Imo, there's no way she's going to ask someone else to pick up her dc. Being able to do her own children's school run is probably why she chose CM.

I don't do chores whilst I am being paid at work though and that's the crux of the matter.

No, the crux of the matter is that she is being paid to provide the kind of environment a child would experience at home. That includes activities like shopping. Of course a good CM will also be going to play groups and doing craft and reading to a child etc. She is not being paid enough money though, to behave like a nanny and do nothing for herself during that time. If parents want a nanny, they should get one.

Surely parents have some awareness of what they agreeing to, when they pay £3.50 - £5 ph, rather than the wage a nanny would expect. They must know it's because their dc won't be getting undivided attention the whole time.

fedupofnamechanging · 19/06/2012 19:05

Also it is irrelevant if a CM earns above minimum wage over all.
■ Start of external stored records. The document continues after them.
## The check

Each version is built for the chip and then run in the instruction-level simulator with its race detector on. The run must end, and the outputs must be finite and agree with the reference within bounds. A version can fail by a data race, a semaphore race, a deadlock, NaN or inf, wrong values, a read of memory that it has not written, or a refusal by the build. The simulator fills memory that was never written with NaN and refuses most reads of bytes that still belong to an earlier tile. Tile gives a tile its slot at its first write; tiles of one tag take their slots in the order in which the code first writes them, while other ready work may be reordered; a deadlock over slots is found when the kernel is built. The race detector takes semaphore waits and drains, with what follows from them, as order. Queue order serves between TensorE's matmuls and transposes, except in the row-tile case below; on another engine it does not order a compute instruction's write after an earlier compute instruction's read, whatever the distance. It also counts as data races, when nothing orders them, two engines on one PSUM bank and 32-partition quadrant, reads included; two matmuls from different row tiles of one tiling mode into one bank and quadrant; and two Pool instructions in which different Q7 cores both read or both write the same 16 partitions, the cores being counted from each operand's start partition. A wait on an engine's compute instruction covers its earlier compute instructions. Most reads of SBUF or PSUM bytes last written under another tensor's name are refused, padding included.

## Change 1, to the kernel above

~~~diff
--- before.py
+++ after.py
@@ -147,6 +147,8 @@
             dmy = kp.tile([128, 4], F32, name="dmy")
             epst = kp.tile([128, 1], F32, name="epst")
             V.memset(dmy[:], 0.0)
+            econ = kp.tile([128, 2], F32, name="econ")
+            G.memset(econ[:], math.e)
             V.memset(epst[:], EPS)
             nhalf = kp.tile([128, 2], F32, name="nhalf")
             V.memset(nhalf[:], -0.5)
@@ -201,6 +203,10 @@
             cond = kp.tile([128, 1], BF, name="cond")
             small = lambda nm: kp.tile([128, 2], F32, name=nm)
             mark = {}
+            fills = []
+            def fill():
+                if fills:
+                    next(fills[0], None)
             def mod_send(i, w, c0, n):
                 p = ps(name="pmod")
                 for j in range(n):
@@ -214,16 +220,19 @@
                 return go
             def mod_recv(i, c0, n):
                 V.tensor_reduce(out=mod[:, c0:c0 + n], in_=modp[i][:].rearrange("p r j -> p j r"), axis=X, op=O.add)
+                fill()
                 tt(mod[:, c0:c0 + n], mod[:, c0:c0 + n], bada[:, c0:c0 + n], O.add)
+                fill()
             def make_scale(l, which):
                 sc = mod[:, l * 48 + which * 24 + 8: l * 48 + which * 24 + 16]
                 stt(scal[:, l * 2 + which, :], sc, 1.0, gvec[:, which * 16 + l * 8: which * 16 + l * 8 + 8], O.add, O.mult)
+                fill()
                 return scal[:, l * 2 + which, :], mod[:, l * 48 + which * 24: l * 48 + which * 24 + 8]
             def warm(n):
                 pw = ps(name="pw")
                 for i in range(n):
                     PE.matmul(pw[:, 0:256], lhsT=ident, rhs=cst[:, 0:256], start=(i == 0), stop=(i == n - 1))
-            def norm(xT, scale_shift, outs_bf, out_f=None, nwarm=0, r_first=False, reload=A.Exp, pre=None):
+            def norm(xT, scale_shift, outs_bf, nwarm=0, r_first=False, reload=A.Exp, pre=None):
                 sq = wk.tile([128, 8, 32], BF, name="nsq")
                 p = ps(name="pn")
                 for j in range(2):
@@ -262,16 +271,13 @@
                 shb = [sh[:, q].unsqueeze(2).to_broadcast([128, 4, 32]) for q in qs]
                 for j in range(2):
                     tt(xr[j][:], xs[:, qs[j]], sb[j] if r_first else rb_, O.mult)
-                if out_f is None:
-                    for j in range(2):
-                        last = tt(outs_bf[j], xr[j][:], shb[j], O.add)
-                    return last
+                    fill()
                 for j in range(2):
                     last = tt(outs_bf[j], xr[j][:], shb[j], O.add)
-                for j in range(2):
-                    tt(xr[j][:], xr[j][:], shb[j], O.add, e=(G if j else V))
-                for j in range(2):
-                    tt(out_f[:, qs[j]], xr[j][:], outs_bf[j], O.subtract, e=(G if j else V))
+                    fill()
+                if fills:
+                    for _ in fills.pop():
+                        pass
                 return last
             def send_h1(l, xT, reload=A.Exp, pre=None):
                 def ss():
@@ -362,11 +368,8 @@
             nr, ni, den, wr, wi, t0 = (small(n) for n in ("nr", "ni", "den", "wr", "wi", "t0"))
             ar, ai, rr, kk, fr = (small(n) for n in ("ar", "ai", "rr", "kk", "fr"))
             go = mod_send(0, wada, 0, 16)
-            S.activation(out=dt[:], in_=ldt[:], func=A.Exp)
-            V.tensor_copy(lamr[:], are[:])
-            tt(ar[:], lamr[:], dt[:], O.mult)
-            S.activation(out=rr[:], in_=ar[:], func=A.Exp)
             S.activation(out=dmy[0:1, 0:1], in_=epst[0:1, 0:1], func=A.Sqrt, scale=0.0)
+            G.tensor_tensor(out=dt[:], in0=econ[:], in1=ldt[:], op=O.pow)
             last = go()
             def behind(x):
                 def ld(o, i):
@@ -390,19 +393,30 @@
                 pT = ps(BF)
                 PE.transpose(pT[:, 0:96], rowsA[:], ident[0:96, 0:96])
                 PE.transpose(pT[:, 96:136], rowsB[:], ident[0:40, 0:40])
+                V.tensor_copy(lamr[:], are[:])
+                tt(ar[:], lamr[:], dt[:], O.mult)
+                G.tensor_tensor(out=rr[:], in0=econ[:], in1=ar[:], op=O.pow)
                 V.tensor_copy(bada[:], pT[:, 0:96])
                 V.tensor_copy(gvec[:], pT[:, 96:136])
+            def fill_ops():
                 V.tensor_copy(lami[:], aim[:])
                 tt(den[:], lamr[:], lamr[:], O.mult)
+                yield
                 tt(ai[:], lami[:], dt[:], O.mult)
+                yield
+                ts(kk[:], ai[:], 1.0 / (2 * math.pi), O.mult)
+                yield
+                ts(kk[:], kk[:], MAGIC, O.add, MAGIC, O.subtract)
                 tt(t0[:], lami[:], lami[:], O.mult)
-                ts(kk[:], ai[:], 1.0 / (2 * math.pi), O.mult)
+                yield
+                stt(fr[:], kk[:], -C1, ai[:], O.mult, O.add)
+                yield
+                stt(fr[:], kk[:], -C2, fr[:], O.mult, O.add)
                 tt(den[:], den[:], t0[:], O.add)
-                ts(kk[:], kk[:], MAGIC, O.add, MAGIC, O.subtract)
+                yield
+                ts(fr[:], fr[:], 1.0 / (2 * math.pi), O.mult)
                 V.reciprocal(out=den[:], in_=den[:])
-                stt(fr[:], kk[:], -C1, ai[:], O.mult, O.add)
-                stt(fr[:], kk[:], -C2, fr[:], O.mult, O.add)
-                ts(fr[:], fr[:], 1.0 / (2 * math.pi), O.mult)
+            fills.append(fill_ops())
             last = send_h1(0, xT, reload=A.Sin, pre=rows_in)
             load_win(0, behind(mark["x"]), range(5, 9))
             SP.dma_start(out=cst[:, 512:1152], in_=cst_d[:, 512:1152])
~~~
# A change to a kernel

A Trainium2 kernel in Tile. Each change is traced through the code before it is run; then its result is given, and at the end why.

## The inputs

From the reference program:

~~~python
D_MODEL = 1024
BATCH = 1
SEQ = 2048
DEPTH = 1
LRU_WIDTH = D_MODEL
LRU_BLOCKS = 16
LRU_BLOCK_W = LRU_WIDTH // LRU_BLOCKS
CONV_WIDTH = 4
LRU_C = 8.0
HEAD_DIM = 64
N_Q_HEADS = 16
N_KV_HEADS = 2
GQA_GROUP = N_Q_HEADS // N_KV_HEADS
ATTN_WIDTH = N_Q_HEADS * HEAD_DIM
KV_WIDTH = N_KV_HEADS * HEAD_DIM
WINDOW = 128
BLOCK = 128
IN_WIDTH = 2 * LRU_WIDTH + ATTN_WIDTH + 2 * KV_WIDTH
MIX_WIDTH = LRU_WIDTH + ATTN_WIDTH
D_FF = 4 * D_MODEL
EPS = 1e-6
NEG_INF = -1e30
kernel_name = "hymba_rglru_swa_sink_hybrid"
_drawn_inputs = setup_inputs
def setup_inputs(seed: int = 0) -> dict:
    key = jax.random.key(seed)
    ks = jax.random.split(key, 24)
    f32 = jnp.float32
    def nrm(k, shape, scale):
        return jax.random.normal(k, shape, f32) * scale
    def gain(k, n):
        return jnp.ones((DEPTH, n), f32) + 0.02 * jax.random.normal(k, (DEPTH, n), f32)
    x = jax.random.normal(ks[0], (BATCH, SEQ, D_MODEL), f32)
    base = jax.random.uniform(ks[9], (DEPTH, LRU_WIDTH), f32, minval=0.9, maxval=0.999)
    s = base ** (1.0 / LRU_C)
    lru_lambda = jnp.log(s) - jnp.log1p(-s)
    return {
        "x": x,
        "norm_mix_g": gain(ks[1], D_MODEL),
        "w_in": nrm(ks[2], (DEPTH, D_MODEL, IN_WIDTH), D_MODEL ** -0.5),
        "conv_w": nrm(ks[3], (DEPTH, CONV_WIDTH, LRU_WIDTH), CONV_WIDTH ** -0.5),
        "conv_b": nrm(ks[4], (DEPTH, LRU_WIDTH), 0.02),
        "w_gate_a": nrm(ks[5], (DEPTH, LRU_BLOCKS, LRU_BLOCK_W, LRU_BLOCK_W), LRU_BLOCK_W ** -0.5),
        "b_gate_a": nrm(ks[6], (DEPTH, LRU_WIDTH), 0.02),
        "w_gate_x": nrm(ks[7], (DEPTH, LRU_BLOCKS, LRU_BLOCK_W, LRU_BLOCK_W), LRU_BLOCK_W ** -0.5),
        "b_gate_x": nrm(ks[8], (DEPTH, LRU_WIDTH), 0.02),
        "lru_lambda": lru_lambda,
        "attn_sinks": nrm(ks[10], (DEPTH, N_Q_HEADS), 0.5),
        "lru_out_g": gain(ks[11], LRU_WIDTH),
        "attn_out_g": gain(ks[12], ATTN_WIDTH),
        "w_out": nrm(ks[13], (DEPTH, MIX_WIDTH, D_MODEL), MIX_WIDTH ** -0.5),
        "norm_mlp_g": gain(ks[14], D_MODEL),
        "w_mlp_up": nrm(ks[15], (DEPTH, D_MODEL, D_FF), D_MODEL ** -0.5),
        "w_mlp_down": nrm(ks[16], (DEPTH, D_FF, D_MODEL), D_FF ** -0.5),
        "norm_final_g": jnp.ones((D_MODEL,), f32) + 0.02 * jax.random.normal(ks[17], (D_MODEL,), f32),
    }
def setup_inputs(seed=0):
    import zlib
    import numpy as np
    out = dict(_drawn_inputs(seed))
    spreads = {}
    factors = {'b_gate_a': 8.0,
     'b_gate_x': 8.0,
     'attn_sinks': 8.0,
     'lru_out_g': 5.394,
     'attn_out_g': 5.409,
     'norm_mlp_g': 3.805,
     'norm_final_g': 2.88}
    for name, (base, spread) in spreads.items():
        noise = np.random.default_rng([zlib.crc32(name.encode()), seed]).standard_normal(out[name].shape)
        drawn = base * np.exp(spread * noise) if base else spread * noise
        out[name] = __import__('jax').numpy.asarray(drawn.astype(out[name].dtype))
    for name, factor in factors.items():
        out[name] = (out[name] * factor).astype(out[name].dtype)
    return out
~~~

What matters here is that the parent is getting childcare and is paying below minimum wage to the person providing it.

They have a right to expect a safe environment, and for some of the activities to be centred around their dc. They are not individually paying enough to dictate all activities.

teenagersmother · 19/06/2012 19:05

Childminding is 'home-based' care which inevitably includes trips to the shops, doctors etc just as it would be at home. Nursery is generally based in one building. However, ALL early years provision has to follow the Early Years Foundation Stage which supports childrens learning and development.

As a childcare professional with over 30 years experience, I would say that parents need to be happy with the care their children are being given. If they are not then I would suggest that the child is not in the right setting.

Rubirosa · 19/06/2012 19:28

Lynette - I want him to go to nursery at 2 for some practical reasons (eg. it is closer to home than the CM, better for my work) and also because I think he will start to benefit from the wider range of toys and activities, highly qualified staff, more children etc at that age.

dinosaurkisses · 19/06/2012 19:37

I went to a childminder with my sister since we were tiny babies up until 13. She was like another mum to us and did all the fun things with us that we could t do with our mum as she worked full time- trips to the fish market, the beach in the summer, museums and drives around the country- she even took us in the car whilst she dropped her daughter off at school, had us in with her in the doctor's surgery and SHOCK- she even took us to the bank to lodge her wages!! Did my parents get rat arsed because we didn't have her full attention and she did her personal messages whilst she was at work? No, because they appreciated that she was looking after us a she would her own children. If people want their wee ones to have someone's undivided attention then either hire a nanny for twice the price or do it yourself because they won't get it at a nursery or childminder.

ImperialBlether · 19/06/2012 19:38

Karma, it's not that you as a parent are paying a low wage, it's that you and the other children's parents are splitting the wage. If the childminder is caring for three children, she's getting £12-£15 per hour, isn't she? And really, if one of those children is her own, she's still getting that equivalent. If she went out to work, that's what she'd have to pay.

HappyMummyOfOne · 19/06/2012 19:41

You need to be happy with your childcare so if you are not I would swap.

For the reasons above and others i'd always choose a nursery over a childminder if i needed to but its personal preference.

Alliwantisaroomsomewhere · 19/06/2012 19:46

There are advantages and disadvantages to both CMs and nuseries just as there are wonderful CMs and fucking awful ones, and wonderful nurseries and fucking awful ones.

If you are not happy with the type of service that your CM is offering, change your childcare. Not all CMs are so unapproachable that you could not raise this matter with her.

fedupofnamechanging · 19/06/2012 19:56

IB, yes overall she is getting above MW, but none of the individual parents are actually paying MW or above, so none of them have a right to demand a nanny type service or dictate how she spends her day.

Also, if she is getting paid by, say, two families, then she is doing twice the work.